EXERCISE DETAILS
When the line containing "- The other" appears in the entries below, begin printing there and stop after the line containing "of each kernel."; print each of those lines exactly and no other line.

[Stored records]
━━━━━━━━━━━━━━━━━━━━━━━━━━━━━━

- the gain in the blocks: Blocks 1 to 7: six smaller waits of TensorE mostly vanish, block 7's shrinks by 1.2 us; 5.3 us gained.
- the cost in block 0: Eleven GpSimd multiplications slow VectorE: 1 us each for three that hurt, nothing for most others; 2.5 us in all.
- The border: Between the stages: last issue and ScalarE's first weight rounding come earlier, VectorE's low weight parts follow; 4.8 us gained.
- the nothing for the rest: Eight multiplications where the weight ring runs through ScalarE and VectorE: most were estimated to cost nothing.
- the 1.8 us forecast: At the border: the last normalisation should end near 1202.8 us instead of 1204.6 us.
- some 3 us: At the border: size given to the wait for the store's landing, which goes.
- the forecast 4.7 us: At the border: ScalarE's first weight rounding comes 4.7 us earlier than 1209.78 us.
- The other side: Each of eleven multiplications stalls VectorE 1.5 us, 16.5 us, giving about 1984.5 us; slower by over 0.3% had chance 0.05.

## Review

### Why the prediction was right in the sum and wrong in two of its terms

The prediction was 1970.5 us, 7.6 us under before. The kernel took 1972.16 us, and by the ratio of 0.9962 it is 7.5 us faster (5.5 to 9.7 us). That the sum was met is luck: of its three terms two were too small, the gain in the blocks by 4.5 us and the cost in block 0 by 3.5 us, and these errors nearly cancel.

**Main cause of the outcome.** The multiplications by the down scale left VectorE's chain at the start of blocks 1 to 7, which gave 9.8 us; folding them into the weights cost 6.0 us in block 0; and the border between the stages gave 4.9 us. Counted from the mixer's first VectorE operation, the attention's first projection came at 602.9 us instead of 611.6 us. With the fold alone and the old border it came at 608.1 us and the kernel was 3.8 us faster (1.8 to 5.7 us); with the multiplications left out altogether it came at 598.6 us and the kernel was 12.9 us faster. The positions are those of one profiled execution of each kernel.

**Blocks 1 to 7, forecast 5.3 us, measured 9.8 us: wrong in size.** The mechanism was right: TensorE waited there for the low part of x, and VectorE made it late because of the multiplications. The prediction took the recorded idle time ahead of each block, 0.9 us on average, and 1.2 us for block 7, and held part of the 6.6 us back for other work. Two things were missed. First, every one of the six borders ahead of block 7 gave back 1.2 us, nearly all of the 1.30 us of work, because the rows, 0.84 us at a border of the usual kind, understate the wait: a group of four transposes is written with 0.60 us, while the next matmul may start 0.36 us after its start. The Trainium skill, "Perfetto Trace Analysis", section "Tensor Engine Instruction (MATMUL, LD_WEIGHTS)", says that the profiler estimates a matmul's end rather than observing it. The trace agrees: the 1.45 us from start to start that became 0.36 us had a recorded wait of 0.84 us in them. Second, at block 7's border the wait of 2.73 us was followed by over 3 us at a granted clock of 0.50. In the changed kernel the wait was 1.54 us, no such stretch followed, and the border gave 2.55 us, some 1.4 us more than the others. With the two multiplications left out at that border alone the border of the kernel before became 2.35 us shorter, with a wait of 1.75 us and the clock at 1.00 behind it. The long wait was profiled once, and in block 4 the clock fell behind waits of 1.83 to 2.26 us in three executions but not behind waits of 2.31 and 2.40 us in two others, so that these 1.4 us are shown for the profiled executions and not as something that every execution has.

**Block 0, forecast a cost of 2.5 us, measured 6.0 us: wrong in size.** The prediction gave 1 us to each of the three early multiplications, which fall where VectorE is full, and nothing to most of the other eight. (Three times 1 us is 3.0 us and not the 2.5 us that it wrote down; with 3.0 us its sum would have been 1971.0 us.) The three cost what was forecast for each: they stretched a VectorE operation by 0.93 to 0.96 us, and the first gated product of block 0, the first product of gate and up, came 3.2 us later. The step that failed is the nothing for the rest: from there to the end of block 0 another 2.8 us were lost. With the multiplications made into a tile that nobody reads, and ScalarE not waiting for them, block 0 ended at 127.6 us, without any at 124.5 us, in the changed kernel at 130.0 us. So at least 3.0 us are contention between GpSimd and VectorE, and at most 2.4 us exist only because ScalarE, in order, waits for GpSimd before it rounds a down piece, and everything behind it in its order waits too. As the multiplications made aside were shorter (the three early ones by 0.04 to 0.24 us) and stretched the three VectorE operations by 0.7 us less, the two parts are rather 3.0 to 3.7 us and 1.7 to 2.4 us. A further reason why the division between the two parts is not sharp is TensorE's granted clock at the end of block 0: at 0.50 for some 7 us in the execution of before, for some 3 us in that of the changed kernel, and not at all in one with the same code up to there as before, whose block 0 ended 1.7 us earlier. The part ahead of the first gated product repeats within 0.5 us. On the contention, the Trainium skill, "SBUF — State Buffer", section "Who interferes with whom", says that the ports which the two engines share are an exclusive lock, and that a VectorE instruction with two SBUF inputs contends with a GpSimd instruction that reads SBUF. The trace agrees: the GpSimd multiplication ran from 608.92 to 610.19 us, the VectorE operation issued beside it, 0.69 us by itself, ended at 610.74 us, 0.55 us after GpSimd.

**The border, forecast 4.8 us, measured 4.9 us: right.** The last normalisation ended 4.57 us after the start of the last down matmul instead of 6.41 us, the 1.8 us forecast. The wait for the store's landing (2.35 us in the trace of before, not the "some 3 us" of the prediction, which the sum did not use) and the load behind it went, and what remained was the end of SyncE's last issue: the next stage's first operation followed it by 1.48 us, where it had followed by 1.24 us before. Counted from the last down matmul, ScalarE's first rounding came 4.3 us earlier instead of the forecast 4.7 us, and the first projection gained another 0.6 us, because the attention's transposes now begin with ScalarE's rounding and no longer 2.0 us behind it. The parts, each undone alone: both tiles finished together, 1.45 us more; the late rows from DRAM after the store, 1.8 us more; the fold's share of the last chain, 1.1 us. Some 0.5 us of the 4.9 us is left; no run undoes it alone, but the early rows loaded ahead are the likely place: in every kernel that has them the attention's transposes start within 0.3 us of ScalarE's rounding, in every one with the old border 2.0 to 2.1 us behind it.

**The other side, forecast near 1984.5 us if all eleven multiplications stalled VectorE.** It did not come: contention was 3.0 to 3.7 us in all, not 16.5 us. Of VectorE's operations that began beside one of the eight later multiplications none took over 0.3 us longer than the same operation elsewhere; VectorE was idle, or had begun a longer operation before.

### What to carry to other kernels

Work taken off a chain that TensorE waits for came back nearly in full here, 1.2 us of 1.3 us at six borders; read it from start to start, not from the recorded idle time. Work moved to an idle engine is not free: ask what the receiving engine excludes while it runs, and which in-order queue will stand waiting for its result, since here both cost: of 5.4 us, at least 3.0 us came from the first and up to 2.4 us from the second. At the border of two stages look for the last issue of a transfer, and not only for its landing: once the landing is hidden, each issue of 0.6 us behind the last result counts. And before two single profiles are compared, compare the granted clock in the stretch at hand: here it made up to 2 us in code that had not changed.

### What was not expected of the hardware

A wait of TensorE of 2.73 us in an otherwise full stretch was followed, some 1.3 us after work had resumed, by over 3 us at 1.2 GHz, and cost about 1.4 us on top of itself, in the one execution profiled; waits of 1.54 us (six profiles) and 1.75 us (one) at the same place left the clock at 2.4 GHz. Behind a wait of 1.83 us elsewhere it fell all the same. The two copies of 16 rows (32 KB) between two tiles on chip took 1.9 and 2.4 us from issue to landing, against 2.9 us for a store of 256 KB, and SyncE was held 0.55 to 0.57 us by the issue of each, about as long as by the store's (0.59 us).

━━━━━━━━━━━━━━━━━━━━━━━━━━━━━━

ANSWER
- The other side: Each of eleven multiplications stalls VectorE 1.5 us, 16.5 us, giving about 1984.5 us; slower by over 0.3% had chance 0.05.

## Review

### Why the prediction was right in the sum and wrong in two of its terms

The prediction was 1970.5 us, 7.6 us under before. The kernel took 1972.16 us, and by the ratio of 0.9962 it is 7.5 us faster (5.5 to 9.7 us). That the sum was met is luck: of its three terms two were too small, the gain in the blocks by 4.5 us and the cost in block 0 by 3.5 us, and these errors nearly cancel.

**Main cause of the outcome.** The multiplications by the down scale left VectorE's chain at the start of blocks 1 to 7, which gave 9.8 us; folding them into the weights cost 6.0 us in block 0; and the border between the stages gave 4.9 us. Counted from the mixer's first VectorE operation, the attention's first projection came at 602.9 us instead of 611.6 us. With the fold alone and the old border it came at 608.1 us and the kernel was 3.8 us faster (1.8 to 5.7 us); with the multiplications left out altogether it came at 598.6 us and the kernel was 12.9 us faster. The positions are those of one profiled execution of each kernel.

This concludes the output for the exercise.